The Most Bullish Thing a Market Can Do

If you’re keeping score at home, I think we now have three straight pieces of negative news where the stock market reacted positively. First, last Friday’s employment report was very strong which means a more vigilant Fed. Stocks staged a massive reversal to the upside. Then we had the unspeakable Hamas invasion of Israel. Stocks opened sharply lower and closed higher.

This morning, the Producer Price Index came in hotter than expected (higher inflation) and markets look to open higher. Yes, I know. That could change and may change by the end of the day as stocks have been almost too strong of late. My point is that markets are absorbing an awful lot of bad news very well. And my readers know that it’s not what the news is but how markets react.

Don’t look now but the stock market has regained the upper blue line which represented the minimum downside target for the pullback that began in July.

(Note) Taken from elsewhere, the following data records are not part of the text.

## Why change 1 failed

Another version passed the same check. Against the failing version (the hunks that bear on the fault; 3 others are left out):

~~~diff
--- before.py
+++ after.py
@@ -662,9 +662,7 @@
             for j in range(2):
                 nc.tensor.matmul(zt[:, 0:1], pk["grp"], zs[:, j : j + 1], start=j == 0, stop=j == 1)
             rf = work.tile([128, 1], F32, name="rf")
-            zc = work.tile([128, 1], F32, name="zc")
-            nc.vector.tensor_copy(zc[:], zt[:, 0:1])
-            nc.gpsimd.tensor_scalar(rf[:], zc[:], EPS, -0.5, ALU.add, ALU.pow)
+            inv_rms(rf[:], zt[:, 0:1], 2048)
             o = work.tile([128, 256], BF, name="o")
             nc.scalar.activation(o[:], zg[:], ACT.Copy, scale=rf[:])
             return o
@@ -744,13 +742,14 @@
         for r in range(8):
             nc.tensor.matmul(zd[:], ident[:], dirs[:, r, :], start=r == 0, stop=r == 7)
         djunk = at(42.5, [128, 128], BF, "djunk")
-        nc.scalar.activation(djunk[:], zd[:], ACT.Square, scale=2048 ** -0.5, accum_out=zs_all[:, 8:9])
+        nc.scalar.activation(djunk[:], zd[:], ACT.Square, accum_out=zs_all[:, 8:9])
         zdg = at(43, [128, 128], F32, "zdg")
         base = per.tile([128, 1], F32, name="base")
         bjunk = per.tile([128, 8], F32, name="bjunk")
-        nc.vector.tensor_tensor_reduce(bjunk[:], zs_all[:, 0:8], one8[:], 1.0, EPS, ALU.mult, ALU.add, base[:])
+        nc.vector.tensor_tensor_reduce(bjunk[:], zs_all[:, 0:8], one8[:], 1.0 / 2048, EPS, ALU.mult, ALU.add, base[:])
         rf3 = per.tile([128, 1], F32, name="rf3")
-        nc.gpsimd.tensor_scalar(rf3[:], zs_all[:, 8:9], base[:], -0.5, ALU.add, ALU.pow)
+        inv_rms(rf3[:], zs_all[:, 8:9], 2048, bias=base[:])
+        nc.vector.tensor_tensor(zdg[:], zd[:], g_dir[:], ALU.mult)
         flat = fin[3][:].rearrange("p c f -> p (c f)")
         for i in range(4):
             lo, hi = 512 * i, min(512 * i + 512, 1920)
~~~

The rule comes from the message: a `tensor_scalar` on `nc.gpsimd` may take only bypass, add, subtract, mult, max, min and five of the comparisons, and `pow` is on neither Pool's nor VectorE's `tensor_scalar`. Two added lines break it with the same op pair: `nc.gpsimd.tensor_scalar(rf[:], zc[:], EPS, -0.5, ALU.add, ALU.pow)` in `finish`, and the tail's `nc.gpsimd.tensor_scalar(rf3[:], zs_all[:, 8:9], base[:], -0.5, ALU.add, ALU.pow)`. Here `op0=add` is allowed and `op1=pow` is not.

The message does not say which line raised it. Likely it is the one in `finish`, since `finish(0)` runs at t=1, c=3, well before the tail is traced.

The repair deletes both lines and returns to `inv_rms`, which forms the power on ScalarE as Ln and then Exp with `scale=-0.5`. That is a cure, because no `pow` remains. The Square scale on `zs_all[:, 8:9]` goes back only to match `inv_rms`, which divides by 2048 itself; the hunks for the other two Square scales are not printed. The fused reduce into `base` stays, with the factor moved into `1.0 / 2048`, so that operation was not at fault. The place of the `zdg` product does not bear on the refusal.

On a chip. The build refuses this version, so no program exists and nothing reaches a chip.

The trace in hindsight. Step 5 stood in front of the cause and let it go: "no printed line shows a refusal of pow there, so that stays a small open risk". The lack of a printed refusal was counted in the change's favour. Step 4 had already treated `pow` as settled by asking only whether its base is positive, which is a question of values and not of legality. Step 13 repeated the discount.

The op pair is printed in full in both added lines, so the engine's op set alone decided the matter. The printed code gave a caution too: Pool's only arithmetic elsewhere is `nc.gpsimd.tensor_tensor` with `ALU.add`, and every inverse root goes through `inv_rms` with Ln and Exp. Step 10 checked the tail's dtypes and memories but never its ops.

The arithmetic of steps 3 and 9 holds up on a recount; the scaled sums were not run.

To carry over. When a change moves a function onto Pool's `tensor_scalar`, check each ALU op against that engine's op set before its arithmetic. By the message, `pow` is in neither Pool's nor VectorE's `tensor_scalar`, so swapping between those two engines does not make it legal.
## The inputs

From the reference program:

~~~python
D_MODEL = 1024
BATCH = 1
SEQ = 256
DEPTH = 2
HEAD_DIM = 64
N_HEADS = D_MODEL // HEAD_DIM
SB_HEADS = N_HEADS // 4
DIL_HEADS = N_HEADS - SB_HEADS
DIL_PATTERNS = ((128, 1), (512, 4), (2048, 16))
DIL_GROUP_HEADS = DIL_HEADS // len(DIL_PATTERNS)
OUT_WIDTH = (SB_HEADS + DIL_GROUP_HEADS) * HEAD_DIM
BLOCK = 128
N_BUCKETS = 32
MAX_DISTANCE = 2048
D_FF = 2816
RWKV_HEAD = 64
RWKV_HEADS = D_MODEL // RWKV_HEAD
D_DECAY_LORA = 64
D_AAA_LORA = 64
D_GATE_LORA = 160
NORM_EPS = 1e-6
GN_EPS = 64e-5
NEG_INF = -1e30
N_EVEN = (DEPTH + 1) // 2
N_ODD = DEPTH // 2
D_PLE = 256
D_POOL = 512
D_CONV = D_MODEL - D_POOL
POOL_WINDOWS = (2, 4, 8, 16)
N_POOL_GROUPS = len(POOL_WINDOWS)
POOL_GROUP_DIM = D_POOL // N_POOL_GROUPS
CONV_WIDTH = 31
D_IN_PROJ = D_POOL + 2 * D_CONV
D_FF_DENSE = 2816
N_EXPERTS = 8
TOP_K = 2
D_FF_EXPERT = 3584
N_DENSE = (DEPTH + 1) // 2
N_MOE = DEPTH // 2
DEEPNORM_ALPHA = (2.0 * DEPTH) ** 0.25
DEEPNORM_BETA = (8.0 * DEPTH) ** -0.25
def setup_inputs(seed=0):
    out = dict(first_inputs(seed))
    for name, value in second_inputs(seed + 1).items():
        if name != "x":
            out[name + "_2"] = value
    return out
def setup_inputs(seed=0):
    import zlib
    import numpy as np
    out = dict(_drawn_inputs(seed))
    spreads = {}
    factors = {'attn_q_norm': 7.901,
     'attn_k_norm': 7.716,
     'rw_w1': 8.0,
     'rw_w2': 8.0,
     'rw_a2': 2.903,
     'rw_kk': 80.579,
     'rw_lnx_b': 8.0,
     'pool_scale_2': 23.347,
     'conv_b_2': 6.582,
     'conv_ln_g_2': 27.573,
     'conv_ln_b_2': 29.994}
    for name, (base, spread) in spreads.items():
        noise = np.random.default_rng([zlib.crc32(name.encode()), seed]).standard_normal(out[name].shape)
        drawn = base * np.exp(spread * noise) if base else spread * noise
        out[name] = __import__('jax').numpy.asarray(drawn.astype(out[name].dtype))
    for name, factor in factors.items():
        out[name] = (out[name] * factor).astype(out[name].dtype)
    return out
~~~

Both my time and price windows have been met for the bottom as you know. However, my lack of high conviction remains.Maybe I am being too cute. Maybe I am trying to be too perfect. We shall see. We have done a lot of buying over the past week or so, but I can’t say that I am going to give new positions a lot of space. Dancing closer to the door seems like a good strategy.

One thing that has supported the low is long-term treasury yields below. From 4.90% a few days ago, they have fallen to 4.60% today. I do not expect yields to fall like a knife. Rather, I think they should find interest well above 4.40% and stage at least one more rally attempt. If they cannot hit 5% or more, then I think we have the makings for a more significant peak.

Thursday brings the CPI report which should show inflation ticking up. Let’s see how markets react initially and then by the close. Stocks have run hard for a week and a few days down would likely help the intermediate-term prospects for a rally into January.

On Tuesday we bought CARR, MNDY, JOE, PCY, NXPI, XLU and more QQQ. We sold PFE.